Wednesday, 8 October 2014

Cobwebs and Gossamer


Spiders evidently as surprised by the weather as the rest of us: their webs were still everywhere - little silken laundry lines with perfect snowflakes hung out in rows to dry.”
                                                                             - Leslie Land, The 3000-Mile Garden

There are spiders living comfortably in my house while the wind howls outside. They aren't bothering anybody. If I were a fly, I'd have second thoughts, but I'm not, so I don't.”
                                                       - Richard Brautigan, The Tokyo-Montana Express
           

My place is a place of hundreds of spiders in the fall. The fall is mating season and, in an effort to expand their territory, webs and their resident spider inhabitants abound in spaces common and uncommon – trees, bushes, corners, walls, crannies, chinks, and crevasses. Their webs are organic feats of astonishment. It is a rare morning that I can move from the front door to the driveway without becoming draped in spider webs – the fibres sticky in my hair, my face enswathed in fine, tickling filaments. I stand in either reverence or consternation.

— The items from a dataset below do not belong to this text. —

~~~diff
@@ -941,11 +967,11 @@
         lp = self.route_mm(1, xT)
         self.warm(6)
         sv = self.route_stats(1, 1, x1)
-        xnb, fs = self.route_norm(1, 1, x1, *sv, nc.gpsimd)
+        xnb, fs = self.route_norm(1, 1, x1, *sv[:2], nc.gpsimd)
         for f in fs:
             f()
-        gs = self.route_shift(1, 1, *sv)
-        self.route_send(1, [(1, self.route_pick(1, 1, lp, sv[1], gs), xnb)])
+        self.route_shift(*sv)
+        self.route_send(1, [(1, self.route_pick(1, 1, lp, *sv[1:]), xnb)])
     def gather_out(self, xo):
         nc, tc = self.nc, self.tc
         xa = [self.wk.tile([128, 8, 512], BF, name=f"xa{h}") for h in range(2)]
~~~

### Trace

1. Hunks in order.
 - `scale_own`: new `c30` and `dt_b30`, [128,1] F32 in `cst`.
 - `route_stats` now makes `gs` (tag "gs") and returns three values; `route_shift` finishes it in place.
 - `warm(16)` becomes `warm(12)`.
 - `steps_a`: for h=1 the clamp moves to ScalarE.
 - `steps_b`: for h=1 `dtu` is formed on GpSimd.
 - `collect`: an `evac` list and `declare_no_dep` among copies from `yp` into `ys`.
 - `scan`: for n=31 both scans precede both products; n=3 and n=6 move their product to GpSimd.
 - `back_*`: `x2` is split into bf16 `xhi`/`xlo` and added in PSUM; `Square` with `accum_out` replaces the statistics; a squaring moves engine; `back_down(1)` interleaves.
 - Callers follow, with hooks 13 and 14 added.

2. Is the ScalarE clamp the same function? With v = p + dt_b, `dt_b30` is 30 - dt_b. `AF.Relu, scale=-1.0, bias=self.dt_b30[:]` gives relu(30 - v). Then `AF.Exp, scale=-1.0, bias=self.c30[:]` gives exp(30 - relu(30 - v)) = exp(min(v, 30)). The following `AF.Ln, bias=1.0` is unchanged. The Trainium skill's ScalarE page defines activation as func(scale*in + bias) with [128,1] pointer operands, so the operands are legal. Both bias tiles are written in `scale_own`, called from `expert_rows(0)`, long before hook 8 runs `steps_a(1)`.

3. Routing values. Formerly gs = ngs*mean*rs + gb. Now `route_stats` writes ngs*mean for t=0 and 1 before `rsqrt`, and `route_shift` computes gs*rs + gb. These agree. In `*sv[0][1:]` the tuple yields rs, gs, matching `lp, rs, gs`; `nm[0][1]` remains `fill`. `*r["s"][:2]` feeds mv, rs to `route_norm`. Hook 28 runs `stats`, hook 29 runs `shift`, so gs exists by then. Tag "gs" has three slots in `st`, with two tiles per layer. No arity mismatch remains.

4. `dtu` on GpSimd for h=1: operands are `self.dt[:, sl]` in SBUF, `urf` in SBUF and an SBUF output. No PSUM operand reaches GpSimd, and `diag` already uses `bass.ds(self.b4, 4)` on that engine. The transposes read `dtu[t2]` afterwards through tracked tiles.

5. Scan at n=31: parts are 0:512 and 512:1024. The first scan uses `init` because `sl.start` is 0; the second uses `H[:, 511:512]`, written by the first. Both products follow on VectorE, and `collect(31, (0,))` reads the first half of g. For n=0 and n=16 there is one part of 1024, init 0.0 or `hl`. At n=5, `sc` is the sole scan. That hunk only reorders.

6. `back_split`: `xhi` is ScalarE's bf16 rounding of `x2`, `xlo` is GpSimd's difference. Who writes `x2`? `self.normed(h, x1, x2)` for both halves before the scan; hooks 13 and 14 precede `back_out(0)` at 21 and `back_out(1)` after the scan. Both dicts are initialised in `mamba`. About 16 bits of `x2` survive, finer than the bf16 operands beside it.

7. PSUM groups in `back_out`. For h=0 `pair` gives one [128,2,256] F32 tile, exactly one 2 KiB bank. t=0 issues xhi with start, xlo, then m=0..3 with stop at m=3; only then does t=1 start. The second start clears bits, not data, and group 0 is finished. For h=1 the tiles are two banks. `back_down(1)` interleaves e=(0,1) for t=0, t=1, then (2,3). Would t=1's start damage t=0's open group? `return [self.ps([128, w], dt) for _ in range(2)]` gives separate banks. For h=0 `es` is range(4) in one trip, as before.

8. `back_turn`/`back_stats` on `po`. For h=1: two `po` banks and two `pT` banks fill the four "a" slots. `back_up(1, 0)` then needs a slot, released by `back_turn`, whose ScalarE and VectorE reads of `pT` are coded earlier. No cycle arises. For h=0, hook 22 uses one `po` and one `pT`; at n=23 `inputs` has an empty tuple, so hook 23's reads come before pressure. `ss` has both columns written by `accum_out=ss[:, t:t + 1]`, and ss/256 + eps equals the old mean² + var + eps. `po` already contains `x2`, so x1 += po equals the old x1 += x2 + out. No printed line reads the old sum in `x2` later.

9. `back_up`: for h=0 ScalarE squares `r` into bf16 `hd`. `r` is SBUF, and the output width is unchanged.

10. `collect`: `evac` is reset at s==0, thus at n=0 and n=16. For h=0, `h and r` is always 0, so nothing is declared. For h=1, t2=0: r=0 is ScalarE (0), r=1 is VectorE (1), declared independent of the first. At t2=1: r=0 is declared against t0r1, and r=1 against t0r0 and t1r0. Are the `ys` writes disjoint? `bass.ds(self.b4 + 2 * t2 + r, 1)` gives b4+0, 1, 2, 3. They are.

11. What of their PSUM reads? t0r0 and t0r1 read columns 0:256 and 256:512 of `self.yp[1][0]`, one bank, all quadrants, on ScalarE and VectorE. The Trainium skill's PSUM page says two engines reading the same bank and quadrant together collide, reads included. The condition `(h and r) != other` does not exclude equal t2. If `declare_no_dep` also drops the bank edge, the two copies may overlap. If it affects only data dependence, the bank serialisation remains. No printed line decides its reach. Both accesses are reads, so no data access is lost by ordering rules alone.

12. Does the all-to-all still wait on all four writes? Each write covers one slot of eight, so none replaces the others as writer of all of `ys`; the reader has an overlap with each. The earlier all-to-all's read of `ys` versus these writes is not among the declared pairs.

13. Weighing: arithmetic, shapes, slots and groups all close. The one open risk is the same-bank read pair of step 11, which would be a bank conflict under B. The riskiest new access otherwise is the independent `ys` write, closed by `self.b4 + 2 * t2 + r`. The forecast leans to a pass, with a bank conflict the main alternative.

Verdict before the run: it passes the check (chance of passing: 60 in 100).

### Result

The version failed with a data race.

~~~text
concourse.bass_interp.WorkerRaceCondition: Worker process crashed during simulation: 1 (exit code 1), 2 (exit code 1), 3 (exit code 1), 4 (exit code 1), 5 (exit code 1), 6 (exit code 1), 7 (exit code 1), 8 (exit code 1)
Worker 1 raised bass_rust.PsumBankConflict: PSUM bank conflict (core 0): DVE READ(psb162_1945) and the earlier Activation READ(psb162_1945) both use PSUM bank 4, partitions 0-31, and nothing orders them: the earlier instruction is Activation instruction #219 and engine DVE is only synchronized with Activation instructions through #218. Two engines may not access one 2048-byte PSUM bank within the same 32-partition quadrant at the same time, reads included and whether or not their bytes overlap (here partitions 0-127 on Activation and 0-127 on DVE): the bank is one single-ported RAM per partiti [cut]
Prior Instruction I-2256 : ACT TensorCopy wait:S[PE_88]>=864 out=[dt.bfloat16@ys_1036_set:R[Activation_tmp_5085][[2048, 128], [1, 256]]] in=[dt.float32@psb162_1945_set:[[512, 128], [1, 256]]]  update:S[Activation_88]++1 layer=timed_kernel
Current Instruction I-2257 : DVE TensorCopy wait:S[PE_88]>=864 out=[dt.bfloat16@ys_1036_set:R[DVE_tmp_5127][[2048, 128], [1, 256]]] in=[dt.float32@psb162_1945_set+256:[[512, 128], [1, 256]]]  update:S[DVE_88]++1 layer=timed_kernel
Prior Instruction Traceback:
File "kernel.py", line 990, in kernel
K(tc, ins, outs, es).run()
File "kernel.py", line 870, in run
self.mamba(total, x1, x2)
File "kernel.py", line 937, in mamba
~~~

The spiders hang in pugilistic splendor in the middle of the webs, staring me down with a nervy confidence, sometimes running at me up a long line of silk like a dog at a stranger in the yard.  She exhibits a bantam fearlessness, a dauntless valor.

I never mean to harm them, though I am not above a bit of teasing. I will sometimes give the web a slight tab, sending the fractious arachnid off in an indignant stomp to the middle of the web, where it sits and glowers, its legs curled up under it.  It is not afraid of me. More offended and outraged.

My favourites are the cat-faced spiders.  Their bodies look like the faces of cats, complete with pointed ears, eyes, and whiskers. They are quite large, and totally harmless. Another is the Daddy-Long-Legs spider. I love how his bulbous body hangs from his legs like a hammock. His incongruous body is like the bizarreness of a tortoise – ludicrous but graceful, peculiar but poignant.

The spiders will not be in my place long – once the eggs are laid, they will die. Their webs will gather dust and debris over the course of the winter and, in the spring, the egg sacs will explode. Tiny, Lilliputian spiders will mob down the indestructible silk tracings created by their mothers and they will troop out to the garden to begin their own predator lives in their macro spider world.


But, for now, they are very much in my world and in my place.  We share a diffident respect.